**EXERCISE AIM**
Of all the lines below, return only those starting with the line holding "the int u = 1." and going on through the line holding "2. Staging. PAIRS", exactly as written.

**INFORMATION SHOWN**
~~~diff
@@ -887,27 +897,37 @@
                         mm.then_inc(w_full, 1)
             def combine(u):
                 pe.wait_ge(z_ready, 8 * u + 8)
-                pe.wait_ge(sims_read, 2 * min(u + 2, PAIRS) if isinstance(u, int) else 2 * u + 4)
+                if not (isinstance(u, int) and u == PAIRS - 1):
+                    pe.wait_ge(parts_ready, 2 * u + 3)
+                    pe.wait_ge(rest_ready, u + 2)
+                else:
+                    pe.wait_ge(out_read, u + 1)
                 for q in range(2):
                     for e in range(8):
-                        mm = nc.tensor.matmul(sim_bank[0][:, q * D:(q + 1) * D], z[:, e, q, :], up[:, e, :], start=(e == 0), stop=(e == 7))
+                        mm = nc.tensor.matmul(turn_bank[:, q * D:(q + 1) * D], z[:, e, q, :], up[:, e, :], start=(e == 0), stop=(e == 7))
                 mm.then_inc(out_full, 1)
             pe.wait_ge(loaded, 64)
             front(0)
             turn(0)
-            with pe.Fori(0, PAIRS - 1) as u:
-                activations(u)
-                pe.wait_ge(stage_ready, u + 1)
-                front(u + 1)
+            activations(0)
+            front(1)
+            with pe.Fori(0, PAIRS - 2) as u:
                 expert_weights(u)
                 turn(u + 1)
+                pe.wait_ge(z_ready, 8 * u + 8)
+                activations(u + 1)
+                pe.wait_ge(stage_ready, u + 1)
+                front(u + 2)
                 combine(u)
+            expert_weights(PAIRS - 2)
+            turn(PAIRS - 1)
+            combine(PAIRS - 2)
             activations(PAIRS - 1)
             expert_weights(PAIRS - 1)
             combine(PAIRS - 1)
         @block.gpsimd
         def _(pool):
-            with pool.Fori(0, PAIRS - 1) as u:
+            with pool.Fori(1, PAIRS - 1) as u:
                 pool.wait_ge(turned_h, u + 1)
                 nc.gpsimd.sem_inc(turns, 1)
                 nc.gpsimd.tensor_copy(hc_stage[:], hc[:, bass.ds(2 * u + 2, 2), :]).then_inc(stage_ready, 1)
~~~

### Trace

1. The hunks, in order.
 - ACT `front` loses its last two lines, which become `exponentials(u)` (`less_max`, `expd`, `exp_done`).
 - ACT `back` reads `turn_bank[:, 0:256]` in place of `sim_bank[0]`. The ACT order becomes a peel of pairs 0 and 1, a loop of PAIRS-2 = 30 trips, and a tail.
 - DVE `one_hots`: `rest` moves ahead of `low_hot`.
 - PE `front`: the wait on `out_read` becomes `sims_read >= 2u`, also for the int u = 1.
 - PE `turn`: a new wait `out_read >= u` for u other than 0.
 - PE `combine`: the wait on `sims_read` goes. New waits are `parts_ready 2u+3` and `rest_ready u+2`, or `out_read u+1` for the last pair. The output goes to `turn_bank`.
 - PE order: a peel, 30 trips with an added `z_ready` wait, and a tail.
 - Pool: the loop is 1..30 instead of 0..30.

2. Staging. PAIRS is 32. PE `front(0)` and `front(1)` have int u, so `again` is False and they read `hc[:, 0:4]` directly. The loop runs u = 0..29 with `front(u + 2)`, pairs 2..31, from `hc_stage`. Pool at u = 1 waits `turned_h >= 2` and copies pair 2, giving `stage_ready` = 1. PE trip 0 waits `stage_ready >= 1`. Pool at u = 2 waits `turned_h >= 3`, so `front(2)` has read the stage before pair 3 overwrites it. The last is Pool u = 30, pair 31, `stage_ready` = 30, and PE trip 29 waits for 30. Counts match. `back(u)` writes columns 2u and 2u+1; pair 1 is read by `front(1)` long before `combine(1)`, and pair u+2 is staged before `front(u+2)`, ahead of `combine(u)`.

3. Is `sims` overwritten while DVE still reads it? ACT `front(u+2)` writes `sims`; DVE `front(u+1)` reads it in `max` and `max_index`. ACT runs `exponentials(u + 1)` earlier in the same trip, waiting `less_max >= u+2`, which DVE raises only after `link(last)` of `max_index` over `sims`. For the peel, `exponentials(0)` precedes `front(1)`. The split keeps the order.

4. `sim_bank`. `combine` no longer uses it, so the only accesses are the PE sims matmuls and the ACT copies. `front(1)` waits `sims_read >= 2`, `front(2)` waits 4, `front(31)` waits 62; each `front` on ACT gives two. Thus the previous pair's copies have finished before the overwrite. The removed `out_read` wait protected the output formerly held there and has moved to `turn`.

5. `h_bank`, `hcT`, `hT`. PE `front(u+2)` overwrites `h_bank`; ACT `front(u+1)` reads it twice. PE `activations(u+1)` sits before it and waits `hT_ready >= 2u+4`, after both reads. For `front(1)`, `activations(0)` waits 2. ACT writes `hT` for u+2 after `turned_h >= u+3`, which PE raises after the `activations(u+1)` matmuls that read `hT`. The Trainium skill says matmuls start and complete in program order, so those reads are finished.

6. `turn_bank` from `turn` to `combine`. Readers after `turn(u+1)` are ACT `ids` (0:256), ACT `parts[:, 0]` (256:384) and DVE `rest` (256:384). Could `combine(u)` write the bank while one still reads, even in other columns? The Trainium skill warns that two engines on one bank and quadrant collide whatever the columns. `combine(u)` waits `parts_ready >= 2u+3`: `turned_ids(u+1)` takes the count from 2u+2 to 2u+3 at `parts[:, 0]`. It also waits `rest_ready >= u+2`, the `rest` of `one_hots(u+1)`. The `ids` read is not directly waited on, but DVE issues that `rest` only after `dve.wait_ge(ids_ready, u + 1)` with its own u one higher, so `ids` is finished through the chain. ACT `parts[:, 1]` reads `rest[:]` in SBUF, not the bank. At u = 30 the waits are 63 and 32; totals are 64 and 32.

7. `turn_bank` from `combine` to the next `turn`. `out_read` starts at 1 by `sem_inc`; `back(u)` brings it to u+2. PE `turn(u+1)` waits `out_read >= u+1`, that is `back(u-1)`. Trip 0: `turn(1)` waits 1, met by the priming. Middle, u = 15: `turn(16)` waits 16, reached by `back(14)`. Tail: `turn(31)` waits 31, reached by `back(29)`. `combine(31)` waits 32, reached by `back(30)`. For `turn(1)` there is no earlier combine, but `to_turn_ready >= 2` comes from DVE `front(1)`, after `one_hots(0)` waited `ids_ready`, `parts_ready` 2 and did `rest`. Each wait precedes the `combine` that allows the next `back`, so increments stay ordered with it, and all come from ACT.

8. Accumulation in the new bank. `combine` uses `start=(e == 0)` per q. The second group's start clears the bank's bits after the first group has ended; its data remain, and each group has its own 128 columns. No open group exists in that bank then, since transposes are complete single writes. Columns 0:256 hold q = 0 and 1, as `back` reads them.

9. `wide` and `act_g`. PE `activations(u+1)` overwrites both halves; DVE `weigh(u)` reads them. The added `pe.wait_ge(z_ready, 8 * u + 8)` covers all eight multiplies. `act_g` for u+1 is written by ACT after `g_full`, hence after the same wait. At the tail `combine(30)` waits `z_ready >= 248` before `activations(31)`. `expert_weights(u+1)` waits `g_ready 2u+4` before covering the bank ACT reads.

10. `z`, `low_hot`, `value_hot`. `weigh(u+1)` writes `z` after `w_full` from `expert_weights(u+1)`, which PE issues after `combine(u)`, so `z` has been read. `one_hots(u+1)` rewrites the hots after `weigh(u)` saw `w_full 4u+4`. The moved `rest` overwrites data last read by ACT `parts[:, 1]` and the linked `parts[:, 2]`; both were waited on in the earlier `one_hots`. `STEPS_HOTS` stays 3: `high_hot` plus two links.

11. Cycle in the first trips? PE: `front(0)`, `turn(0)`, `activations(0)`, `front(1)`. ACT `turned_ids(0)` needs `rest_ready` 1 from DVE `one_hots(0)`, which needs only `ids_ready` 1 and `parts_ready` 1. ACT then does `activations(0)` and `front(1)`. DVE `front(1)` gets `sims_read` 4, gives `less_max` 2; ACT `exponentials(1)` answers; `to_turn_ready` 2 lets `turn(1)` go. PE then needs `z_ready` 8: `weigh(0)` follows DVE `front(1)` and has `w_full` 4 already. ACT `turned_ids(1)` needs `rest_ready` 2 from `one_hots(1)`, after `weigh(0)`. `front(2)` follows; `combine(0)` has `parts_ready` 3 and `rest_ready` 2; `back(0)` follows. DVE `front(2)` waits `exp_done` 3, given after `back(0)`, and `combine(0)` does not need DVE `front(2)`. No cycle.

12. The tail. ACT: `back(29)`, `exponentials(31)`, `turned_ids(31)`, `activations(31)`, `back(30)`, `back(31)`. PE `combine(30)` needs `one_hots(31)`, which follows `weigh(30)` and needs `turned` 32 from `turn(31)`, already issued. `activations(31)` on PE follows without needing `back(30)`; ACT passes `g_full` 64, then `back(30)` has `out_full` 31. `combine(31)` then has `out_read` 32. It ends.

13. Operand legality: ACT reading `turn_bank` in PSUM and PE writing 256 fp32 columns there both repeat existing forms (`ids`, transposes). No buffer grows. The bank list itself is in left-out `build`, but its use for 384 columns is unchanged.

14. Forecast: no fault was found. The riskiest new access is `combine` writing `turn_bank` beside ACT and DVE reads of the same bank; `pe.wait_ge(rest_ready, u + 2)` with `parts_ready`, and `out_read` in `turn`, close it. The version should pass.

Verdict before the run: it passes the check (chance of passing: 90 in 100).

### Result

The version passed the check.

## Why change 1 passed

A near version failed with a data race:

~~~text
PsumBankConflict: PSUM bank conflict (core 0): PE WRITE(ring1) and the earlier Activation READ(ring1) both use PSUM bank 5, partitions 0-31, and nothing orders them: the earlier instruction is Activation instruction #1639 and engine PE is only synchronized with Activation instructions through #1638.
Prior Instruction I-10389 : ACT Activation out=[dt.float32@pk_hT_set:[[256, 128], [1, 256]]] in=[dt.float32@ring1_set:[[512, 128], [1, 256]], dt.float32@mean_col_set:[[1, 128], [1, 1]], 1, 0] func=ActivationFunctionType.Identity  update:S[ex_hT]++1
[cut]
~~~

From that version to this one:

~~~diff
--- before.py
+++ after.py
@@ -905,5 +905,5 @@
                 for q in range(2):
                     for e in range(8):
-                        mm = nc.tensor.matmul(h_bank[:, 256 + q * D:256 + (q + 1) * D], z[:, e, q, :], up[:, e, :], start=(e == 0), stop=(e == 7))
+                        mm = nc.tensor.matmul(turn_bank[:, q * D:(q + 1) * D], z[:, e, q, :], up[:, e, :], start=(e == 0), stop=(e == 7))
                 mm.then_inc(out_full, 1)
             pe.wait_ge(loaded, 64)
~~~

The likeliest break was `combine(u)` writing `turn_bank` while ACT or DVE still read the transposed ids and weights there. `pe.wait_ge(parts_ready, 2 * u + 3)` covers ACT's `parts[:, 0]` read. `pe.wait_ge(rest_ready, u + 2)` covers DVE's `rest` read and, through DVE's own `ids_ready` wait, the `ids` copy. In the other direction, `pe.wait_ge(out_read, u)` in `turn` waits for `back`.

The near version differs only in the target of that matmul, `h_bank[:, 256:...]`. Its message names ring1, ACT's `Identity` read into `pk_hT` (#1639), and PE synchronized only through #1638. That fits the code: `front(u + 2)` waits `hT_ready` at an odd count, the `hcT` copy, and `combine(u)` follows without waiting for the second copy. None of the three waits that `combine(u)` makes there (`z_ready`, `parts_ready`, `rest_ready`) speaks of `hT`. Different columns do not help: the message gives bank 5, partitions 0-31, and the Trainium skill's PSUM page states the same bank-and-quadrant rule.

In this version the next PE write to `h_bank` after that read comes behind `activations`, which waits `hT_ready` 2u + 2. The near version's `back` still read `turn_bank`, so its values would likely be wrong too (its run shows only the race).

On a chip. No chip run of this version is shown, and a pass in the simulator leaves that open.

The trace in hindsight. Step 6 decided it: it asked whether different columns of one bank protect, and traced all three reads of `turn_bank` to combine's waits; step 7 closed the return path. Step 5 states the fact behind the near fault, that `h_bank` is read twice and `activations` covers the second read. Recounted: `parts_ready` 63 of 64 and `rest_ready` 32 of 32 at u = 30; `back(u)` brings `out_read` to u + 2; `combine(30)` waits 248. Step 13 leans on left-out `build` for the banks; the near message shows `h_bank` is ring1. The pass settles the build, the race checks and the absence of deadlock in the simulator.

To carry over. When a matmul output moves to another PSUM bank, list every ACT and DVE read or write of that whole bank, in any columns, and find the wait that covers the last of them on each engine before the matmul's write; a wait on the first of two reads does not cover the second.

**OUTPUT OF THE TASK**
 - PE `front`: the wait on `out_read` becomes `sims_read >= 2u`, also for the int u = 1.
 - PE `turn`: a new wait `out_read >= u` for u other than 0.
 - PE `combine`: the wait on `sims_read` goes. New waits are `parts_ready 2u+3` and `rest_ready u+2`, or `out_read u+1` for the last pair. The output goes to `turn_bank`.
 - PE order: a peel, 30 trips with an added `z_ready` wait, and a tail.
 - Pool: the loop is 1..30 instead of 0..30.

2. Staging. PAIRS is 32. PE `front(0)` and `front(1)` have int u, so `again` is False and they read `hc[:, 0:4]` directly. The loop runs u = 0..29 with `front(u + 2)`, pairs 2..31, from `hc_stage`. Pool at u = 1 waits `turned_h >= 2` and copies pair 2, giving `stage_ready` = 1. PE trip 0 waits `stage_ready >= 1`. Pool at u = 2 waits `turned_h >= 3`, so `front(2)` has read the stage before pair 3 overwrites it. The last is Pool u = 30, pair 31, `stage_ready` = 30, and PE trip 29 waits for 30. Counts match. `back(u)` writes columns 2u and 2u+1; pair 1 is read by `front(1)` long before `combine(1)`, and pair u+2 is staged before `front(u+2)`, ahead of `combine(u)`.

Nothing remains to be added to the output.